> _Problem to solve_
Scan the material that follows. Copy every line containing the word "raises".

> _Data to process_
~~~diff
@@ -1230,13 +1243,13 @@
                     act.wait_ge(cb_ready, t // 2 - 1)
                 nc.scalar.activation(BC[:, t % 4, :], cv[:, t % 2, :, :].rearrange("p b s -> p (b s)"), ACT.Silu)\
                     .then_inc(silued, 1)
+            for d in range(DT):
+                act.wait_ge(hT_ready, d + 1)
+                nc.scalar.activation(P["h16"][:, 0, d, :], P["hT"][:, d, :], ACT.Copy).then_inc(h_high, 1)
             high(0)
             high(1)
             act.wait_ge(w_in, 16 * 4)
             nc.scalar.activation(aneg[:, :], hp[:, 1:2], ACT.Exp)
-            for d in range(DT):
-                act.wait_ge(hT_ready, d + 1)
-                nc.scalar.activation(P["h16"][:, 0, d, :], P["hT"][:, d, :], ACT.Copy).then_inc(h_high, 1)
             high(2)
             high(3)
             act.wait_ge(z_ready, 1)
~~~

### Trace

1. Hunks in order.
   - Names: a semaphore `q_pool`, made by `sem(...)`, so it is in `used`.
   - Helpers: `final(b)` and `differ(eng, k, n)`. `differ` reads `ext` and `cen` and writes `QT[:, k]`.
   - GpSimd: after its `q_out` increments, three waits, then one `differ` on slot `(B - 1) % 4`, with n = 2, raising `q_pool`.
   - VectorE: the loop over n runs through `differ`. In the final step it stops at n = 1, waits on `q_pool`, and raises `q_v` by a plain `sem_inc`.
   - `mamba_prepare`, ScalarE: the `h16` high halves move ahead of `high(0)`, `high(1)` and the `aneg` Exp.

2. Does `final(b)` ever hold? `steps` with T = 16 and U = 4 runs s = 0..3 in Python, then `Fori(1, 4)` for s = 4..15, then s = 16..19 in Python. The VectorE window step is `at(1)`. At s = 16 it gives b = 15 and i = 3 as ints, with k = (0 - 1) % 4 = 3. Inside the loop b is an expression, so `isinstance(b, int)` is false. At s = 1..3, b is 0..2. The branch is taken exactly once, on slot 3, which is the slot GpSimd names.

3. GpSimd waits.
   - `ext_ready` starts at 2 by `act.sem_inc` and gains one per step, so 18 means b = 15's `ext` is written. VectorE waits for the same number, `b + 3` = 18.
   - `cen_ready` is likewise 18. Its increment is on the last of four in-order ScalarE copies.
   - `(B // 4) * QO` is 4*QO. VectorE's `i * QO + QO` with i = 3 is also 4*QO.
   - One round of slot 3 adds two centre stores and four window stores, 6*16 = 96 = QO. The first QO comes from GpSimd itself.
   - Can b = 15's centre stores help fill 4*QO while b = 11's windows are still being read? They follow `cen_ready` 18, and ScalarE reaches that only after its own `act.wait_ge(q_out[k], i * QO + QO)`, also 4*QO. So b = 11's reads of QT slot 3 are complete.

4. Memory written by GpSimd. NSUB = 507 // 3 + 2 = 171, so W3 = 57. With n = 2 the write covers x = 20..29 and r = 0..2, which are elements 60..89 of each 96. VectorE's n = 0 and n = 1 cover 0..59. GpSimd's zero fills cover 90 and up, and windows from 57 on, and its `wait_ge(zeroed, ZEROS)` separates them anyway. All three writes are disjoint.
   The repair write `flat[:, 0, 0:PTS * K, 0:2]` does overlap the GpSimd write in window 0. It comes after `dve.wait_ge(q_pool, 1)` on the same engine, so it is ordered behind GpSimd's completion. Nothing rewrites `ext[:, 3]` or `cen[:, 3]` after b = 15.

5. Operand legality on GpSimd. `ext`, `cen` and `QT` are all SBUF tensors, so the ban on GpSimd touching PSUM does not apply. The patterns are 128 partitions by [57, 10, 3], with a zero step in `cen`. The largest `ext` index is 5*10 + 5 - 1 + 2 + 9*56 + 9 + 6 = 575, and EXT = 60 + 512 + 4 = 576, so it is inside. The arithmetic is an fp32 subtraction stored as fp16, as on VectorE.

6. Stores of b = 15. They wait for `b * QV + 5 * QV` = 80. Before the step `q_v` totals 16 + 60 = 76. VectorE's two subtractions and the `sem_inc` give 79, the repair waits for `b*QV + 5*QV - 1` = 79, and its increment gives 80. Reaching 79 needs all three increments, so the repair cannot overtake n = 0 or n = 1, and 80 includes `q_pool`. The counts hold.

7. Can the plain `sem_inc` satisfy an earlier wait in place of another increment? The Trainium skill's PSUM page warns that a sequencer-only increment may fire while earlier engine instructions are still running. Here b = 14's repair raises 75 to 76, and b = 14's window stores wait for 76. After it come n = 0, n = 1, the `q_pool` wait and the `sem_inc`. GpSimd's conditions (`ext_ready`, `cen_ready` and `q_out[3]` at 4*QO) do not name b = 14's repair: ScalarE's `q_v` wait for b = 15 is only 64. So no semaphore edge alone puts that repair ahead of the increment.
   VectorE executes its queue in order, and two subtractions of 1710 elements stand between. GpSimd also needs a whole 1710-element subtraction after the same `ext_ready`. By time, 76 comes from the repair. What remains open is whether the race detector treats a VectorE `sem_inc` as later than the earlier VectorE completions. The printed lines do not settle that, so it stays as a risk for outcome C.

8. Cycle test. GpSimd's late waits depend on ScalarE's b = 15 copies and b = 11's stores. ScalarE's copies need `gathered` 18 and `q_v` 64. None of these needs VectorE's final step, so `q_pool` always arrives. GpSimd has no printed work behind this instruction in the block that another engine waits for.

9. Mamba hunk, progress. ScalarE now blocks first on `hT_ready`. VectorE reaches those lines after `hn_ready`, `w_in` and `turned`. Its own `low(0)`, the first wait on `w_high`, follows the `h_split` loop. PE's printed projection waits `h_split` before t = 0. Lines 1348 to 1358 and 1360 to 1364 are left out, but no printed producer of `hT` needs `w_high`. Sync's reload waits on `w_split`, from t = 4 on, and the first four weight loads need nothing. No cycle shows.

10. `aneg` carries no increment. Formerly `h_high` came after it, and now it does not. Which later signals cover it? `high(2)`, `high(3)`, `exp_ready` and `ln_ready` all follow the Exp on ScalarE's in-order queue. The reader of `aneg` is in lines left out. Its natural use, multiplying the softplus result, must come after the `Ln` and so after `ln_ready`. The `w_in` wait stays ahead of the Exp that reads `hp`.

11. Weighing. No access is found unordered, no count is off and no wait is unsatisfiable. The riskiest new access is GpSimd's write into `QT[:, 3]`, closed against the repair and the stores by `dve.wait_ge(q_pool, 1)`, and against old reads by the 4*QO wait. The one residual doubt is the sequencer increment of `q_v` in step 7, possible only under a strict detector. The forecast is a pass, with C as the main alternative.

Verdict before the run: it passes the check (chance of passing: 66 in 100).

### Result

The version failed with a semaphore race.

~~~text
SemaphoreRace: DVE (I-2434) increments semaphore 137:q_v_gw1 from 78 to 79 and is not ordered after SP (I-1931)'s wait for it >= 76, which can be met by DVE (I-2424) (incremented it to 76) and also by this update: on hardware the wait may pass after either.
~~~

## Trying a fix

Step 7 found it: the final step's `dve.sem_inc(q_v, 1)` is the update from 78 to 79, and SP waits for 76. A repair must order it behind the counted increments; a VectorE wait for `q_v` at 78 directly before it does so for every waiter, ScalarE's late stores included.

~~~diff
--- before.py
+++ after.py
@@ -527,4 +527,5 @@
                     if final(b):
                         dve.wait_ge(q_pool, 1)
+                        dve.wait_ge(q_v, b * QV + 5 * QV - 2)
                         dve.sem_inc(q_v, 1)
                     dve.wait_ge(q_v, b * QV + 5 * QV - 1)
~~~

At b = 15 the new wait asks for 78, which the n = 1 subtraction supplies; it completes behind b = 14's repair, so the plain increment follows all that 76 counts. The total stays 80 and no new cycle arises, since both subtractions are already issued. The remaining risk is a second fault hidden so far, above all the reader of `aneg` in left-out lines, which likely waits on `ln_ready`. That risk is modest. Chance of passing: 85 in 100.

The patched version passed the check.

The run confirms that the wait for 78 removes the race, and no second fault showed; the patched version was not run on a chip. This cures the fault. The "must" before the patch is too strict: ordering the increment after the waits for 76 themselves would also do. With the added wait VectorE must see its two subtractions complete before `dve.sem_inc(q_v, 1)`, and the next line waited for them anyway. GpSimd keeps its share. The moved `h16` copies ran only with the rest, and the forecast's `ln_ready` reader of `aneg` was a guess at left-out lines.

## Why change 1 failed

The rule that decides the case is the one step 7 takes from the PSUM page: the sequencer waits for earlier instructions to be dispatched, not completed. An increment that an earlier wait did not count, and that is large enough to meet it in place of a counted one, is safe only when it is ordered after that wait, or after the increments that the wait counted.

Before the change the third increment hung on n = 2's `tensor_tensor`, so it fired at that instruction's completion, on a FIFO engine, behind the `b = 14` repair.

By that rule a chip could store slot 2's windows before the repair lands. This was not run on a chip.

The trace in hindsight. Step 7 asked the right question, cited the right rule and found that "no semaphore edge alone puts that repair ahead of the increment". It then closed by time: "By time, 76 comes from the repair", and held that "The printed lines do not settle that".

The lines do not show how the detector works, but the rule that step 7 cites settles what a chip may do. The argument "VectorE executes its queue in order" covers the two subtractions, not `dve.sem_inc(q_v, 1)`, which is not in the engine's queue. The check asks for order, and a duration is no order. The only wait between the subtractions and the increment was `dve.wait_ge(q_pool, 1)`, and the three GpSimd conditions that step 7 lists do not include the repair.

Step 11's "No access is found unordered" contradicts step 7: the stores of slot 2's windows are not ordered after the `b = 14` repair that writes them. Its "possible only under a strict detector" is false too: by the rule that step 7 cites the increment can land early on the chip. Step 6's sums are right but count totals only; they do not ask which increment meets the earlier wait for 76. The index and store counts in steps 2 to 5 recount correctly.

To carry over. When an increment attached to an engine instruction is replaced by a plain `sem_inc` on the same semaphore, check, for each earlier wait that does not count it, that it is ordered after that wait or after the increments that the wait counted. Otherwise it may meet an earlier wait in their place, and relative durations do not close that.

==

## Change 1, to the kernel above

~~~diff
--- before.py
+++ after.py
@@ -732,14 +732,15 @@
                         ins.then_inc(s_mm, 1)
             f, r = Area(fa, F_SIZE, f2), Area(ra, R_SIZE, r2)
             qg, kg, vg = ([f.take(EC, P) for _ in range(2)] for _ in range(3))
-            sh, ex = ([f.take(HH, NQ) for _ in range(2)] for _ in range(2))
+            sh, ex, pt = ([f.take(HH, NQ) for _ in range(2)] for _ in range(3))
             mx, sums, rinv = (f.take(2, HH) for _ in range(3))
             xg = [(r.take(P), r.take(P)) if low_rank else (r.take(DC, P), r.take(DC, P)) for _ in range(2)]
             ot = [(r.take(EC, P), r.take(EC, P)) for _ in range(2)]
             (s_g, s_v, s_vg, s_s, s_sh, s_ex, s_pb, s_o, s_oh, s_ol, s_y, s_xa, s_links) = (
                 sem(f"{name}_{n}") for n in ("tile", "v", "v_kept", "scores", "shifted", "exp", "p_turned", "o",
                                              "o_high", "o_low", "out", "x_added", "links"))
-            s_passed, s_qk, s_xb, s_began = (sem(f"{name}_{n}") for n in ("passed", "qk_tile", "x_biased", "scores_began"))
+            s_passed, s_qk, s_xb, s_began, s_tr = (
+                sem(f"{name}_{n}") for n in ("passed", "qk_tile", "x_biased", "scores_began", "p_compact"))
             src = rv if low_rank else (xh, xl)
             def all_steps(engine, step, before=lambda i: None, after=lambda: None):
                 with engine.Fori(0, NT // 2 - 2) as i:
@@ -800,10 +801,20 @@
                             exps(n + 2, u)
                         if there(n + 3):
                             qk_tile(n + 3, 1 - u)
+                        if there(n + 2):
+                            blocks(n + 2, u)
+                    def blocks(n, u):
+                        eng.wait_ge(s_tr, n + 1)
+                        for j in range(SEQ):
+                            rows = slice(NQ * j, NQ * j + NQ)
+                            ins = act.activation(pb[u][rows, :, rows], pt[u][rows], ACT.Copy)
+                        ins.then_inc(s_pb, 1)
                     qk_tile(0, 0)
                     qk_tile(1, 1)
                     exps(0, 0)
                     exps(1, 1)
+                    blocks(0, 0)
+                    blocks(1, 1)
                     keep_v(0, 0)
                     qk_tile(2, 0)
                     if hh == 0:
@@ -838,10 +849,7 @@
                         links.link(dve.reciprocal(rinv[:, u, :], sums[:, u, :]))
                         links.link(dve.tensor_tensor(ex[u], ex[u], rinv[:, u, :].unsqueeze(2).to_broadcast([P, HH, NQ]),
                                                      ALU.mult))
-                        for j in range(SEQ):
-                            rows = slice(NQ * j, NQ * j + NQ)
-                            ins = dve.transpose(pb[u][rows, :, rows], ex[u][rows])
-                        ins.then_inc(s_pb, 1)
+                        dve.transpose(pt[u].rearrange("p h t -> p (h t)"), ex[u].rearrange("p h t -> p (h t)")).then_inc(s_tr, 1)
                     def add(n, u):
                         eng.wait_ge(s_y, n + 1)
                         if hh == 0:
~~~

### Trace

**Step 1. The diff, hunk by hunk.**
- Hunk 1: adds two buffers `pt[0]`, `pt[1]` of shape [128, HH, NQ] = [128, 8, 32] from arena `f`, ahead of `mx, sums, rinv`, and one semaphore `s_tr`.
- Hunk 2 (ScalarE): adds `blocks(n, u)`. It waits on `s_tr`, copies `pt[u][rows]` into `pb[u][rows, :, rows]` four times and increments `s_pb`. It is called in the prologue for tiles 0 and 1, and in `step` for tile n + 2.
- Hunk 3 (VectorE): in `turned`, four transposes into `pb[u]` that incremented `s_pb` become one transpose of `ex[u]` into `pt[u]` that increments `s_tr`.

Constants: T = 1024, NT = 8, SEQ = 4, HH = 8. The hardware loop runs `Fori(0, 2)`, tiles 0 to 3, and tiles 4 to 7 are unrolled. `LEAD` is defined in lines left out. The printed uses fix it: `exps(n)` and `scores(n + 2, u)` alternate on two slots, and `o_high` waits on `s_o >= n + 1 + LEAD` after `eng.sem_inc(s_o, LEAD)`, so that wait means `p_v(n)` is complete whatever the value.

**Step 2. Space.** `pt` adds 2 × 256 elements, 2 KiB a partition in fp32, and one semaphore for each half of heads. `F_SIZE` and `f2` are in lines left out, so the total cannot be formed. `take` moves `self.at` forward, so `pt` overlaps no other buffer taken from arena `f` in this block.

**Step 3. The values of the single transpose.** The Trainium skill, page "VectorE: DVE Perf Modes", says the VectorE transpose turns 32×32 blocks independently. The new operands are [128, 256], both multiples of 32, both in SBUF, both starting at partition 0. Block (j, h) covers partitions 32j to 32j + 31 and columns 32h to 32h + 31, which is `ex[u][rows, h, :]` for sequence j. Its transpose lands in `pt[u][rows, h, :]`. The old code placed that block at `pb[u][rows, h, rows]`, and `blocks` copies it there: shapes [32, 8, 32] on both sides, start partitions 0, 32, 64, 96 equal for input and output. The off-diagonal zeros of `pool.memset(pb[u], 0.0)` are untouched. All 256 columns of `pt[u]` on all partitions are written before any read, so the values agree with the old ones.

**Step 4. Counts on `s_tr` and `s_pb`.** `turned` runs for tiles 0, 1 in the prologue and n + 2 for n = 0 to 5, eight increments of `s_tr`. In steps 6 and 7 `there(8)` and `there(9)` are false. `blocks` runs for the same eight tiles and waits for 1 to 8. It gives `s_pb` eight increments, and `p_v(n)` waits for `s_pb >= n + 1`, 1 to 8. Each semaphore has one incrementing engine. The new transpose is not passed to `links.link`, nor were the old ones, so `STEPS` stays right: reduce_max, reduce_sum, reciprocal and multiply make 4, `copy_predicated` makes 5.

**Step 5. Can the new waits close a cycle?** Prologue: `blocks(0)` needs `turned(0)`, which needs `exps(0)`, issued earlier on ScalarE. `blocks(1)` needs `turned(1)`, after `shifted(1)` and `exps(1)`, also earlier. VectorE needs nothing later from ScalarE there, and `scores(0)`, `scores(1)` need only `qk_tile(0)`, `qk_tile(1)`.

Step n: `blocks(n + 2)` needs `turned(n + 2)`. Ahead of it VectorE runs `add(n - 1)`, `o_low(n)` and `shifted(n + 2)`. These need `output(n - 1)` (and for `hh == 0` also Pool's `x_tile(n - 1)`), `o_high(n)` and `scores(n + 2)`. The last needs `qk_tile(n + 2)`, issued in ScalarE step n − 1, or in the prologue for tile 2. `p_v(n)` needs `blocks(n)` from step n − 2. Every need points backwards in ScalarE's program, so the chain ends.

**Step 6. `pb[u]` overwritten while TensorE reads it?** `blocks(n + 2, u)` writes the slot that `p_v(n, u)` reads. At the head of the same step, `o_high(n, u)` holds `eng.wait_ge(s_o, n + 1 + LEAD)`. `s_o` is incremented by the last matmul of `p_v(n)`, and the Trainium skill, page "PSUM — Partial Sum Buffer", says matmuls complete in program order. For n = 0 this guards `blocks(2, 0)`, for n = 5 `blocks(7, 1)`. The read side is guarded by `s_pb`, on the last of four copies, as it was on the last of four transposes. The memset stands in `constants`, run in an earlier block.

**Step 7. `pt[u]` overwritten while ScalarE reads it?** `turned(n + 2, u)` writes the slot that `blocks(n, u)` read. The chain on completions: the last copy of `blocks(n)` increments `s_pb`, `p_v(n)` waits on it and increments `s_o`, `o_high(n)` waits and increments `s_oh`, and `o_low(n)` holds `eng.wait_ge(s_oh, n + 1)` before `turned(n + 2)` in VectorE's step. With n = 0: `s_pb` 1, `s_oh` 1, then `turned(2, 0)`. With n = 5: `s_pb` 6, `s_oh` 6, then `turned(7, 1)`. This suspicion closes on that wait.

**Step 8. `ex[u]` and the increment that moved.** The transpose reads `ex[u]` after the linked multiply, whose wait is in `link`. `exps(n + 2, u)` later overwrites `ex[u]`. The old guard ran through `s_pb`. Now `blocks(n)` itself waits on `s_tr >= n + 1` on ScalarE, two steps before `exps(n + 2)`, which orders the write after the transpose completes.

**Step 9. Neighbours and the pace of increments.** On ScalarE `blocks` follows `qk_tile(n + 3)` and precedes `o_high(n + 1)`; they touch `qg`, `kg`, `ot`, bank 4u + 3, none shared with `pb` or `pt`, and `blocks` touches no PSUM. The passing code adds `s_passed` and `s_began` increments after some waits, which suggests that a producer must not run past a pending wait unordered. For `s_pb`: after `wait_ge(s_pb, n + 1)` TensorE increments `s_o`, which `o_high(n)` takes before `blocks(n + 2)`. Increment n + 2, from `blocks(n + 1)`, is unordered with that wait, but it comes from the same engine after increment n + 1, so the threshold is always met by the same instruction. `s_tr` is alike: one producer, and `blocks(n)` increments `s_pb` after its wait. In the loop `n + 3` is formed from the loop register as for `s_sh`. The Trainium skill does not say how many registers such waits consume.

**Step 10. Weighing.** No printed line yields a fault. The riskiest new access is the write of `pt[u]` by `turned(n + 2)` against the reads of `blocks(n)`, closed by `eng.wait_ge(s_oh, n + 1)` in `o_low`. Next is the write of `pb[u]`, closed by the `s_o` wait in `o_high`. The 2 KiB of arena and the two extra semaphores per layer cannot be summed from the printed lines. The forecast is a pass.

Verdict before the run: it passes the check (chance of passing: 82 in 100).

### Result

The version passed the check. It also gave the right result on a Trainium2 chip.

> _Response area_
   - VectorE: the loop over n runs through `differ`. In the final step it stops at n = 1, waits on `q_pool`, and raises `q_v` by a plain `sem_inc`.
7. Can the plain `sem_inc` satisfy an earlier wait in place of another increment? The Trainium skill's PSUM page warns that a sequencer-only increment may fire while earlier engine instructions are still running. Here b = 14's repair raises 75 to 76, and b = 14's window stores wait for 76. After it come n = 0, n = 1, the `q_pool` wait and the `sem_inc`. GpSimd's conditions (`ext_ready`, `cen_ready` and `q_out[3]` at 4*QO) do not name b = 14's repair: ScalarE's `q_v` wait for b = 15 is only 64. So no semaphore edge alone puts that repair ahead of the increment.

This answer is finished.